▸ **PROBLEM TO SOLVE**:
The answer must consist of each line of the records below that contains the string "issues".

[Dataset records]
※
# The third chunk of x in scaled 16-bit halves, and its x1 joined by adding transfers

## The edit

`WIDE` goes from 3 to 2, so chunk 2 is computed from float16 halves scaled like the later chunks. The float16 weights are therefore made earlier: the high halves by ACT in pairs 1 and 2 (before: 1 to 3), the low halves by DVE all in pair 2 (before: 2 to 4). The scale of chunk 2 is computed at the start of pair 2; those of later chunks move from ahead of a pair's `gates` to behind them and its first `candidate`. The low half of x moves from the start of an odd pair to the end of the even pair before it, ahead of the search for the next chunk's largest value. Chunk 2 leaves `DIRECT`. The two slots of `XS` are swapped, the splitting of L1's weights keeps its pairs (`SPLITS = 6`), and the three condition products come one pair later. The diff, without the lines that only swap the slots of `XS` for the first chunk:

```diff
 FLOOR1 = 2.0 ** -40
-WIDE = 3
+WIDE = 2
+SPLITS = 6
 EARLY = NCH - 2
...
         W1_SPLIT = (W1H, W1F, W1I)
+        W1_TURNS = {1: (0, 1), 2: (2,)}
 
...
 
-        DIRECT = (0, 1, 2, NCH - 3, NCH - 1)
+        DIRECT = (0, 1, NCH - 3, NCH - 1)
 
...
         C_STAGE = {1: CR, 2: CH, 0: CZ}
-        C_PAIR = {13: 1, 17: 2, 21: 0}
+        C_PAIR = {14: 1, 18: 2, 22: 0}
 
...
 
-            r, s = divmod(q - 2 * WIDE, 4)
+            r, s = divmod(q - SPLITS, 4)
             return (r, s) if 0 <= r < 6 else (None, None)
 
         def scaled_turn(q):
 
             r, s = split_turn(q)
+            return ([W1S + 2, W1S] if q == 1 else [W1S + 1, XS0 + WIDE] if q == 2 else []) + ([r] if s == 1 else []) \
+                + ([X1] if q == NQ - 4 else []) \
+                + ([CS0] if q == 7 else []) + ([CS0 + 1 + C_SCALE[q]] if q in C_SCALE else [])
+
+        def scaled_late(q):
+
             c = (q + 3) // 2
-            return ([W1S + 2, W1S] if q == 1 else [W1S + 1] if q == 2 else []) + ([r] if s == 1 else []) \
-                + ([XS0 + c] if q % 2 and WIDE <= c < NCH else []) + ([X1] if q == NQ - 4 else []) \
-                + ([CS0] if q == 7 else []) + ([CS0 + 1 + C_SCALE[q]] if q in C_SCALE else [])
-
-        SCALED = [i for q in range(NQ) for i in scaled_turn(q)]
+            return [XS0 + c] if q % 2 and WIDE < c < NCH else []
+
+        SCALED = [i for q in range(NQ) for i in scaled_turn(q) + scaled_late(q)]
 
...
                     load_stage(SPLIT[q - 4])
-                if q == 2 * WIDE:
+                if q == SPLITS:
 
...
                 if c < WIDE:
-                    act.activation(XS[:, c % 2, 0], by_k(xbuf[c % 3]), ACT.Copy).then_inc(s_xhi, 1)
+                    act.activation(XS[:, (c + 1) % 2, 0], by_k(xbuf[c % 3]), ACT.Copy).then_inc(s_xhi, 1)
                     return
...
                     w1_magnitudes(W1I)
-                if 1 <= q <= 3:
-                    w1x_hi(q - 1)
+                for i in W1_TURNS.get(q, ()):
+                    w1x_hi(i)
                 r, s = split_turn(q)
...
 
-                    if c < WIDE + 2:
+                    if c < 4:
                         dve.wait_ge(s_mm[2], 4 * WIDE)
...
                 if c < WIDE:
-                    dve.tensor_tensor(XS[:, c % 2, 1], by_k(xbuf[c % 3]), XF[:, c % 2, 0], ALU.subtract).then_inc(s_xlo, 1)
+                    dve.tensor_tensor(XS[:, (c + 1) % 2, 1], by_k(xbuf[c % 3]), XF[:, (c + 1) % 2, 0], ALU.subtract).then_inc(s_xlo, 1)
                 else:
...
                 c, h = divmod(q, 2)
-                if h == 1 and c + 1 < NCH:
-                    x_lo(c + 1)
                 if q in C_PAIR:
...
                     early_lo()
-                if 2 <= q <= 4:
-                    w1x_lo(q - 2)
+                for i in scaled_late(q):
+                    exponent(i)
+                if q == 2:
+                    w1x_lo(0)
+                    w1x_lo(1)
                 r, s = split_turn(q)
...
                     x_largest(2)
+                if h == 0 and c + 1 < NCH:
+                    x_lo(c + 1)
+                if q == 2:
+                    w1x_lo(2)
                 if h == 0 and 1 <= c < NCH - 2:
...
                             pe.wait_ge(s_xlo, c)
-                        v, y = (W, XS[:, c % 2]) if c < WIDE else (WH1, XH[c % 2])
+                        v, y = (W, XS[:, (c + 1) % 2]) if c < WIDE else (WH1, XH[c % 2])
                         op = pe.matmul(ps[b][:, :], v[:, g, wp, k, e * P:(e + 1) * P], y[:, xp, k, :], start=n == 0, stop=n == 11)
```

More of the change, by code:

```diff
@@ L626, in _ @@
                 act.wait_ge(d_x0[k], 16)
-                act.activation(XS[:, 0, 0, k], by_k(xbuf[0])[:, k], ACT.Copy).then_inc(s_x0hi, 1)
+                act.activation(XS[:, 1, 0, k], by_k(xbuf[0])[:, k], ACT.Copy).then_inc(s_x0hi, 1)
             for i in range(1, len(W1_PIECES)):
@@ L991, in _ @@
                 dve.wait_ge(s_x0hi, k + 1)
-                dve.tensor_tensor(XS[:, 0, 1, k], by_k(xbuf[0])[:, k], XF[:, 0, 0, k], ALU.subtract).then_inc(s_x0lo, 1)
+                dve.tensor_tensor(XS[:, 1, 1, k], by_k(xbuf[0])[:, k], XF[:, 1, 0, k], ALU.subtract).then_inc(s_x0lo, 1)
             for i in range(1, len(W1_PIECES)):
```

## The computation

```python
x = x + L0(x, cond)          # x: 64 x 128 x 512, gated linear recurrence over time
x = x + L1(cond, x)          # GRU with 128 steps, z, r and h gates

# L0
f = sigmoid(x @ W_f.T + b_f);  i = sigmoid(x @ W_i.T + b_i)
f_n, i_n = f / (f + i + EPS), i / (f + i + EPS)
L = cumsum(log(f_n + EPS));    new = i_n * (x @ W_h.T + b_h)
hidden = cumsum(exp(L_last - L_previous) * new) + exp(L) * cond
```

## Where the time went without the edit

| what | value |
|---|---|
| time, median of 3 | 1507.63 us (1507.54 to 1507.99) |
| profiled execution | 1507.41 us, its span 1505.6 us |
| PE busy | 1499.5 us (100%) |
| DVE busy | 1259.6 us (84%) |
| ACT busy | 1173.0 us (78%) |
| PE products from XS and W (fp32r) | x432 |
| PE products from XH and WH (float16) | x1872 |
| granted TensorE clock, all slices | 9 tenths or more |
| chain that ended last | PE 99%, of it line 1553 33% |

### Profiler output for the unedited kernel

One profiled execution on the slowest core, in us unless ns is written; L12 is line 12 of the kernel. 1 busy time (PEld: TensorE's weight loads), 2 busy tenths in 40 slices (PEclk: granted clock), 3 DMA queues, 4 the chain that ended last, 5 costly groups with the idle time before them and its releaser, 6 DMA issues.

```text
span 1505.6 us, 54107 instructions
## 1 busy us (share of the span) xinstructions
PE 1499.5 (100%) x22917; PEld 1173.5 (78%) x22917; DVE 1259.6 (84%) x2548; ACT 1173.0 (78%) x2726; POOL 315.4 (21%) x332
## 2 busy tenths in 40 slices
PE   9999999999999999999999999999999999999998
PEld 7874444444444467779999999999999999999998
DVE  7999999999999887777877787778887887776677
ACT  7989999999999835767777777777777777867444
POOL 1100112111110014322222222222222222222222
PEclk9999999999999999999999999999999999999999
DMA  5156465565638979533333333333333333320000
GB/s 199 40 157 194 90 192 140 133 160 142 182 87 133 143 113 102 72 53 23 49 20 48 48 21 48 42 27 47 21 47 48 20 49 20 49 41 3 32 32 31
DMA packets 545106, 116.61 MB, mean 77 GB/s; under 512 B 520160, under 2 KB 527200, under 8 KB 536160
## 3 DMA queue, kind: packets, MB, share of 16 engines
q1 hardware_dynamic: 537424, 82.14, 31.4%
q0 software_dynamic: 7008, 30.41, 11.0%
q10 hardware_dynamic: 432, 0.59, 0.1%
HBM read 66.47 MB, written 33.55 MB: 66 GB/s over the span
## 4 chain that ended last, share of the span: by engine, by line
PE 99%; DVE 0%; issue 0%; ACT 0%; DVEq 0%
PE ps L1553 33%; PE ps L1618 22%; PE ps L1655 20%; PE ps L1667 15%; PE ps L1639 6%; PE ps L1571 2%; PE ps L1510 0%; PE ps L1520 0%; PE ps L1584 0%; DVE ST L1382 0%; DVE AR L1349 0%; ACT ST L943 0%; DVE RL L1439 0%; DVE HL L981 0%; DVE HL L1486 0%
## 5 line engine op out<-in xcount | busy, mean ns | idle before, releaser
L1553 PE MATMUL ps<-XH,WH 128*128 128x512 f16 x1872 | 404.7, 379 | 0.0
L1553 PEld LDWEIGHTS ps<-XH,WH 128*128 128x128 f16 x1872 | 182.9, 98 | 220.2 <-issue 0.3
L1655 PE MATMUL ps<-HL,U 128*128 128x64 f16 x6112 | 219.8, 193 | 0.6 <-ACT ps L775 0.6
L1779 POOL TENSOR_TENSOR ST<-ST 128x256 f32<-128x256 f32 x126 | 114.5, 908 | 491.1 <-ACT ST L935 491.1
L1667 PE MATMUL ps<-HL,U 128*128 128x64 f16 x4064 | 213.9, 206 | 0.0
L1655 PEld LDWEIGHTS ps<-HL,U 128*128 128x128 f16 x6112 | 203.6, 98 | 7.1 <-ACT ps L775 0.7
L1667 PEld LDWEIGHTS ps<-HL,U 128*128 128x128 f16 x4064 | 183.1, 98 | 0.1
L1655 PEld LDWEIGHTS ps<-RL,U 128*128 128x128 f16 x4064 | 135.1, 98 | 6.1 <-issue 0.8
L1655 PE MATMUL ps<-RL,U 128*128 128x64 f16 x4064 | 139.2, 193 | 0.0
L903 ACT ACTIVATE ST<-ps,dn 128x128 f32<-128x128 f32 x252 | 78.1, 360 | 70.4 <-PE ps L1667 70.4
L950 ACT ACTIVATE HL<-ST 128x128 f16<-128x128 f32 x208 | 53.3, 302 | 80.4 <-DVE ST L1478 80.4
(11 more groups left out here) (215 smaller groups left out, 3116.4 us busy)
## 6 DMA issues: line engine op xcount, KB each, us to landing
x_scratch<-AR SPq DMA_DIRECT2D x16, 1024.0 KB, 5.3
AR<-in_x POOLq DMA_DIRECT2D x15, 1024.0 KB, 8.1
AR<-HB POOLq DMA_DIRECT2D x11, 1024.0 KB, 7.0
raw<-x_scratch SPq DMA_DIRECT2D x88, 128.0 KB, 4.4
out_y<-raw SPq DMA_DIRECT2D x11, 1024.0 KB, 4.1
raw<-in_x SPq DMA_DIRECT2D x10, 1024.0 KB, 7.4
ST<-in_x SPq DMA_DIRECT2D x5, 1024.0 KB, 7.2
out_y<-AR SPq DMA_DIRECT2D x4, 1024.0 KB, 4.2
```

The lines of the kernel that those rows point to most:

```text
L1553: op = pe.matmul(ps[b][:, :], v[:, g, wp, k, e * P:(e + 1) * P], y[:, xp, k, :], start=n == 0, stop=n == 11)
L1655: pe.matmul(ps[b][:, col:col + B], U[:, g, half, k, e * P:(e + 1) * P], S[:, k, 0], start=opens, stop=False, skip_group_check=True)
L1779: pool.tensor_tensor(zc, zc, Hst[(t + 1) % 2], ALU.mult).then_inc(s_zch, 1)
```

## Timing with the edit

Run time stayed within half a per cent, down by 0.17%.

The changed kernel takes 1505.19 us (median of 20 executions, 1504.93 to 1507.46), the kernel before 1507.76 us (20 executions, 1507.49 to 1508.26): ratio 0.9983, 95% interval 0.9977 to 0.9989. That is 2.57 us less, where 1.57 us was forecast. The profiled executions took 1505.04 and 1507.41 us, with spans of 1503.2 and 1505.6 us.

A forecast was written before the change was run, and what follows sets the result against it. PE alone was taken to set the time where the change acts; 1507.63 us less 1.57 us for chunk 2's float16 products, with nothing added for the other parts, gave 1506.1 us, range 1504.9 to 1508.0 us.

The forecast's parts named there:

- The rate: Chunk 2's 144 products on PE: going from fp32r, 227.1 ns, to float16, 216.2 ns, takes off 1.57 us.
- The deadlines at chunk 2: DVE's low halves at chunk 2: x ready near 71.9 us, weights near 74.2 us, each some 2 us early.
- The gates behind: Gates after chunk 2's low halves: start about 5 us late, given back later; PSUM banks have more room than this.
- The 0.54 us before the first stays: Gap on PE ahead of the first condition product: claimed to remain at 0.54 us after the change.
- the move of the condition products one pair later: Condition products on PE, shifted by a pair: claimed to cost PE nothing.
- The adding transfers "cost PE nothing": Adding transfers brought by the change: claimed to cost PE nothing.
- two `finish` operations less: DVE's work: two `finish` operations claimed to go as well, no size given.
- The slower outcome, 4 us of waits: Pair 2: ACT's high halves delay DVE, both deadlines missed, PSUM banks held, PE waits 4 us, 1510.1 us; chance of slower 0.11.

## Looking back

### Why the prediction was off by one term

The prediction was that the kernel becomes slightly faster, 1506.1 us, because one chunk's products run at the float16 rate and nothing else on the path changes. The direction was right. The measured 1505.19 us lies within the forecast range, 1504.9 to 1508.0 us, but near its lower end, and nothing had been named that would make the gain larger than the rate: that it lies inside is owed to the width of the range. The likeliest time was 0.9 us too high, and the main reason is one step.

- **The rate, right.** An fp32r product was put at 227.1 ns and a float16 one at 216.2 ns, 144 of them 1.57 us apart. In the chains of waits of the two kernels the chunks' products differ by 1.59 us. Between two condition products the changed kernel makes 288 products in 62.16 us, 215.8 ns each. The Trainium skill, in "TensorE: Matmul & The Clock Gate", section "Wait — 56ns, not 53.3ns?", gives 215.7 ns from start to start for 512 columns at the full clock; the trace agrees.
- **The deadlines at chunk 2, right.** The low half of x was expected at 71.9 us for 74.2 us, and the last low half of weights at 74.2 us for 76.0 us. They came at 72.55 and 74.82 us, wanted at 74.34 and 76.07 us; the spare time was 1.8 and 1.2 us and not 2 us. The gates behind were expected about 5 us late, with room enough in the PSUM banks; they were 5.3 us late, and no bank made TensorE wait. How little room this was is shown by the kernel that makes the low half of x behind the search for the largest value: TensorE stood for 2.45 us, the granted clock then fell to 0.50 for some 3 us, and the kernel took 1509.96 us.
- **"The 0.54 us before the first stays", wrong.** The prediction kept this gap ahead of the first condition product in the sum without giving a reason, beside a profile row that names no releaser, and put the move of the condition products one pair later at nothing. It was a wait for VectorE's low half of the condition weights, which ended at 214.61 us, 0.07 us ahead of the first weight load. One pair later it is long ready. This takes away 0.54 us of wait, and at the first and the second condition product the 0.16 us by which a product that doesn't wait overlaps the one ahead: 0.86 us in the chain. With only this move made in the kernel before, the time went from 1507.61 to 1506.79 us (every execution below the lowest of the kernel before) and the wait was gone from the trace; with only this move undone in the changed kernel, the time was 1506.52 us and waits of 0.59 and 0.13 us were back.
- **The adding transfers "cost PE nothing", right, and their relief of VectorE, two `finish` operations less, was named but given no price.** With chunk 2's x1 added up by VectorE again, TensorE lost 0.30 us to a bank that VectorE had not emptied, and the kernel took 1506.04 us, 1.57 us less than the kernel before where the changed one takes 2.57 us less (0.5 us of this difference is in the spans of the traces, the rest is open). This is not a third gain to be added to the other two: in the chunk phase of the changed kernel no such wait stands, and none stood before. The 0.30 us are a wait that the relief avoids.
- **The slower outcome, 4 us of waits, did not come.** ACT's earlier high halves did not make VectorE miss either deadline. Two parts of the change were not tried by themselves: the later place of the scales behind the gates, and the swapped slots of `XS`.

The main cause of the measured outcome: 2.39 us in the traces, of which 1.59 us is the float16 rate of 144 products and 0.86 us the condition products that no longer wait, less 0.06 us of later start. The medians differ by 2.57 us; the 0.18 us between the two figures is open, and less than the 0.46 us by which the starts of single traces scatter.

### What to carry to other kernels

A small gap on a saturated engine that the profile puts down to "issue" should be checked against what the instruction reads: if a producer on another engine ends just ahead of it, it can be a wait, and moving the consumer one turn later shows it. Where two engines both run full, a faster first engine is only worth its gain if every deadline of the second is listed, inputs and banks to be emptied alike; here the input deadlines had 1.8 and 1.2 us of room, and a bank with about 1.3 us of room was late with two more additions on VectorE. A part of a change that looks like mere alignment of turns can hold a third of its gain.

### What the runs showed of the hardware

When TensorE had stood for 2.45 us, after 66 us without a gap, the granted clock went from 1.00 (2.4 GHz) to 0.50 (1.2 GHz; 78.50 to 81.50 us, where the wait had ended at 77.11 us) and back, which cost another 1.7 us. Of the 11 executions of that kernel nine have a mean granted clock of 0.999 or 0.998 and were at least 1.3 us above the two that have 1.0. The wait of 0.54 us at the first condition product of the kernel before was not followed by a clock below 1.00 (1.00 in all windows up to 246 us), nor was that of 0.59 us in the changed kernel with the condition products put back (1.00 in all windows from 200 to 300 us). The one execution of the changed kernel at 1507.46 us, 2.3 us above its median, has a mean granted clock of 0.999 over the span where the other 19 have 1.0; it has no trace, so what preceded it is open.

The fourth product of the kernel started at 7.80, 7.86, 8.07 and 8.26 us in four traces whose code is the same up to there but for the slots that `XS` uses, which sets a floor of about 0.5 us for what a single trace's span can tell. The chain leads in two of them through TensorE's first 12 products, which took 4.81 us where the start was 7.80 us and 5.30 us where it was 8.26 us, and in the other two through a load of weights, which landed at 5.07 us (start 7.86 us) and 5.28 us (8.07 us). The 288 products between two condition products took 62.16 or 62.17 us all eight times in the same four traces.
※
▸ **ANSWER BOX**:
One profiled execution on the slowest core, in us unless ns is written; L12 is line 12 of the kernel. 1 busy time (PEld: TensorE's weight loads), 2 busy tenths in 40 slices (PEclk: granted clock), 3 DMA queues, 4 the chain that ended last, 5 costly groups with the idle time before them and its releaser, 6 DMA issues.
## 6 DMA issues: line engine op xcount, KB each, us to landing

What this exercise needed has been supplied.